Civic Self-Portrait

Teaching during the 2020 Election?

This resource is part of our Election 2020 collection, designed to help you teach about voting rights, media literacy, and civic participation, in remote and in-person settings.

View all Election 2020 Resources

This activity was originally published as part of our resource From Reflection to Action: A Choosing to Participate Toolkit.

How do we help young people develop a sense of civic agency—the capacity to act purposefully and collaboratively to make a difference? This Civic Self-Portrait activity and the accompanying handout help students explore what it means to “choose to participate” and to visualize the different elements of being a civic agent.


  1. Reflect on What Civic Participation Means

    Ask your students to reflect on one or more of the following prompts in their journals:

    • Think about an upstander or civic actor you have learned about in class. What lessons can you learn by looking at their choices and actions? How can you apply these lessons to your own choices?
    • How do you want to participate in your community and beyond?
    • What strengths, talents, and passions do you have that help you think about how you might engage with the world?
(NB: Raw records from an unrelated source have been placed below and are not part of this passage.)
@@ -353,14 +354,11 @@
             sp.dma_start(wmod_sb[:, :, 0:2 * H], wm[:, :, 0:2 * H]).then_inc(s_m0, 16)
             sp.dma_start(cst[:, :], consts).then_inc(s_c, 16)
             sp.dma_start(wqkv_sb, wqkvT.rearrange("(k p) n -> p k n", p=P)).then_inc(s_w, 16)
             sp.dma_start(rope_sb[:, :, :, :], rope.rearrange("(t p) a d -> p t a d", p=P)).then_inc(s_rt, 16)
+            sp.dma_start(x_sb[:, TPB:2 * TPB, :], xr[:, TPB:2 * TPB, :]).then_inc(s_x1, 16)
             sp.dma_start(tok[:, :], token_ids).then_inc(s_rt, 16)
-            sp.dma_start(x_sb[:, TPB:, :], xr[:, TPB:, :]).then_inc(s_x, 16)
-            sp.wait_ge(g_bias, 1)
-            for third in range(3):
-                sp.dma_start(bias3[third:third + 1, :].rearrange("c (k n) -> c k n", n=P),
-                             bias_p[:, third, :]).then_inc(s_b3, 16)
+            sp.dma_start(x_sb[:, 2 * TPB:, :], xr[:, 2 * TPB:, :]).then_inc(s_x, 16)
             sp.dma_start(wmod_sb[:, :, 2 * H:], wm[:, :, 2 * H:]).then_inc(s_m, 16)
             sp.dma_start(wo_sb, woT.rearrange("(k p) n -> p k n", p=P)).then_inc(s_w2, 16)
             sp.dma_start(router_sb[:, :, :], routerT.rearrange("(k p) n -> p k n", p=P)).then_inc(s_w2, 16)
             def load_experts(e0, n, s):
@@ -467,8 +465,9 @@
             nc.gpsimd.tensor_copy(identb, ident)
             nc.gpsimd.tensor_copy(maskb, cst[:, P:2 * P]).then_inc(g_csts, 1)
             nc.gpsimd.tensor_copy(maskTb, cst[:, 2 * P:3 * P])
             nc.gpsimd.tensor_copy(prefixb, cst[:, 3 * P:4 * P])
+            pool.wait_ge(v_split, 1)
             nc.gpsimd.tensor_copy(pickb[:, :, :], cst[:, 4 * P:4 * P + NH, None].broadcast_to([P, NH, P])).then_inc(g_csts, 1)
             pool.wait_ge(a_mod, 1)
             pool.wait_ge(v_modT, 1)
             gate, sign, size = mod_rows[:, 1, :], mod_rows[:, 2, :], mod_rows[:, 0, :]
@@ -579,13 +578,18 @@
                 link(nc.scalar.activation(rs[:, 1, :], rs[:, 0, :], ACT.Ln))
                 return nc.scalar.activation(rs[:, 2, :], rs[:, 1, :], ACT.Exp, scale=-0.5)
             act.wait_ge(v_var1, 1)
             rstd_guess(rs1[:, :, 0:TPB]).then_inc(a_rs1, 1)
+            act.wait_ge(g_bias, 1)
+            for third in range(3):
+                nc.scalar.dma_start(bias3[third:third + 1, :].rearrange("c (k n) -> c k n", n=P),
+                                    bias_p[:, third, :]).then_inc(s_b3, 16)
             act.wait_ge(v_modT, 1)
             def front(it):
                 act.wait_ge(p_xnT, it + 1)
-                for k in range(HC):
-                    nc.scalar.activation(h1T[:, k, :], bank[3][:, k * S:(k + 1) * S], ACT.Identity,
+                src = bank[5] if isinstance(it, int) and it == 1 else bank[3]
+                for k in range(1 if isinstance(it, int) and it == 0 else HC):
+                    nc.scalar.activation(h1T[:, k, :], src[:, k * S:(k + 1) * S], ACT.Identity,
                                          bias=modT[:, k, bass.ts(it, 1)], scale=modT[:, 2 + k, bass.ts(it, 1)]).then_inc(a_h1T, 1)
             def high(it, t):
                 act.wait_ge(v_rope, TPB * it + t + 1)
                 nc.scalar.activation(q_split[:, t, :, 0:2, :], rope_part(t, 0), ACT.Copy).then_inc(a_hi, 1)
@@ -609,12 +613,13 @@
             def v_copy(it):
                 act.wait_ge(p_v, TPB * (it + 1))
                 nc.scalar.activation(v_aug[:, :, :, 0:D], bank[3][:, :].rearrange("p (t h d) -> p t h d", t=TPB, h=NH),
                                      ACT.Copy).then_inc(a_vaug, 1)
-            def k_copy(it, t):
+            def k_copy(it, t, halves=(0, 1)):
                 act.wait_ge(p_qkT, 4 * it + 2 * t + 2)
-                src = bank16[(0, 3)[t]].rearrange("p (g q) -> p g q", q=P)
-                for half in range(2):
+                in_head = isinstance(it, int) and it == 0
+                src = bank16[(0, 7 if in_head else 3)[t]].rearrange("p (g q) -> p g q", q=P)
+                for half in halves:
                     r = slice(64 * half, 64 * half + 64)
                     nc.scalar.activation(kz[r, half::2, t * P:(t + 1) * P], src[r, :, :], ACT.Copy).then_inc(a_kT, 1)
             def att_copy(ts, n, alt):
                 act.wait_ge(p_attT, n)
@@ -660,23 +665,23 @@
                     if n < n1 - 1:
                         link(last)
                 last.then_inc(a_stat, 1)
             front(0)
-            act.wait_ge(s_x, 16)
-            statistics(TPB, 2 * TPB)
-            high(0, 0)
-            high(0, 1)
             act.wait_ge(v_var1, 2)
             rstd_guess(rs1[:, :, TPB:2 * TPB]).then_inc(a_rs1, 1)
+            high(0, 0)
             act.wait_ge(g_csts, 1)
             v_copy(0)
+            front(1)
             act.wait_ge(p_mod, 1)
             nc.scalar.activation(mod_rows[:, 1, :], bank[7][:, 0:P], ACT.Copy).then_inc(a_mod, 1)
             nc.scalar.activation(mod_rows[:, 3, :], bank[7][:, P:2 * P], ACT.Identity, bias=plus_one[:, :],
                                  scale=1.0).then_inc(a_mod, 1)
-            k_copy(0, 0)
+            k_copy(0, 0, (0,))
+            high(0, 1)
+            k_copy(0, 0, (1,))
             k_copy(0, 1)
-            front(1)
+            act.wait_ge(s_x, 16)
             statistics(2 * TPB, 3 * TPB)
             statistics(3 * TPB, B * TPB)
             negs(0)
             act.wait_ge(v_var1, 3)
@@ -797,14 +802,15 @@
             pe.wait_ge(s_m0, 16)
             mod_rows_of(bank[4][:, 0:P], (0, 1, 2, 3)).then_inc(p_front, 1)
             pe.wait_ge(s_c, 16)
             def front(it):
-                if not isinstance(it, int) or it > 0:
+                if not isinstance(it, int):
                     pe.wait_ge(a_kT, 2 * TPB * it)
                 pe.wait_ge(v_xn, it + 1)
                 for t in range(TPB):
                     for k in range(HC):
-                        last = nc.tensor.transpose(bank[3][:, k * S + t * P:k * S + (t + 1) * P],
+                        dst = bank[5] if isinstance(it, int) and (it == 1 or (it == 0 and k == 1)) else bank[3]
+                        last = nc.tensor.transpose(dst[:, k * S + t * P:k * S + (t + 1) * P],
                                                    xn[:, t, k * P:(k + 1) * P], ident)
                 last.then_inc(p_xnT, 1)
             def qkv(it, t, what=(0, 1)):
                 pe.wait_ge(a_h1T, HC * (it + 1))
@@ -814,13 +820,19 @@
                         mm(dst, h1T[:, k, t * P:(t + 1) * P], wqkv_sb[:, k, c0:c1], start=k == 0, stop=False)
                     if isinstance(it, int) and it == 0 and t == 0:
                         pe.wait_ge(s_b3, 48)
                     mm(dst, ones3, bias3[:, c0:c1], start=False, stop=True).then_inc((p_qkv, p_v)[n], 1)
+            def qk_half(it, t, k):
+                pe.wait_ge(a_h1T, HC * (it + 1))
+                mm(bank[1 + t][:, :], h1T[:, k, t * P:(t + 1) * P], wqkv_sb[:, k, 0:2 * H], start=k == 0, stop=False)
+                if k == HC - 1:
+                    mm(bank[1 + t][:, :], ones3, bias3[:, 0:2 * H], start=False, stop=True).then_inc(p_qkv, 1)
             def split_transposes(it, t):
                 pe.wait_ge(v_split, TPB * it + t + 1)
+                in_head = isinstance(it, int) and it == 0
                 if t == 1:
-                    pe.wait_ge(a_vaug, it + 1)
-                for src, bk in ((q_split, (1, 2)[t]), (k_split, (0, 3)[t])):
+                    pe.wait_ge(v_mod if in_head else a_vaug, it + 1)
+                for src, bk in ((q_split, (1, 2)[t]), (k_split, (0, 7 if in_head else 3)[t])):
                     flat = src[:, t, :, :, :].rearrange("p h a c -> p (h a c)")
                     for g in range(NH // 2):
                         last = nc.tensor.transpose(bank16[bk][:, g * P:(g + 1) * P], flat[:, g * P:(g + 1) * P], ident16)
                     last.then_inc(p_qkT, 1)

    When students have finished journaling, invite some of them to share their ideas with the class.

    Remote Learning Note: Students can complete their journal entries asynchronously. Then, ask students to share some of their key ideas in a class discussion forum or during your next synchronous session.

  2. Students Create Civic Self-Portraits

    Either project the Civic Self-Portrait handout or distribute a copy of the handout to each student. Students can record their ideas directly on the handout in the spaces provided, or they can construct their portrait on a separate piece of paper, using symbols, images, and color in addition to their written responses.

    In order to help students begin the project, and to build class community around the idea of embracing our roles as civic participants, you might consider modeling the activity by beginning your own civic self-portrait on the board or a flip chart.

    Remote Learning Note: Students can type their responses directly in the Civic Self-Portrait handout (available as a Google Doc or PDF), or they can create their portrait on a piece of paper or in a separate document on their computer. If students create a physical Civic Self-Portrait, ask them to take a picture to share with you and their classmates.

  3. Debrief

    Students can share their Civic Self-Portraits in pairs, small groups, or in a Gallery Walk. If you are completing this activity at the beginning of a Choosing to Participate activity or civic action project, you may want to have students revisit their self-portraits at the end of the project or activity to see if they want to change anything as a result of their experiences.

    Remote Learning Note: Students can share their civic self-portraits either with the full class or with small groups in an online discussion forum. Students can leave written or recorded responses on their classmates’ civic self-portraits.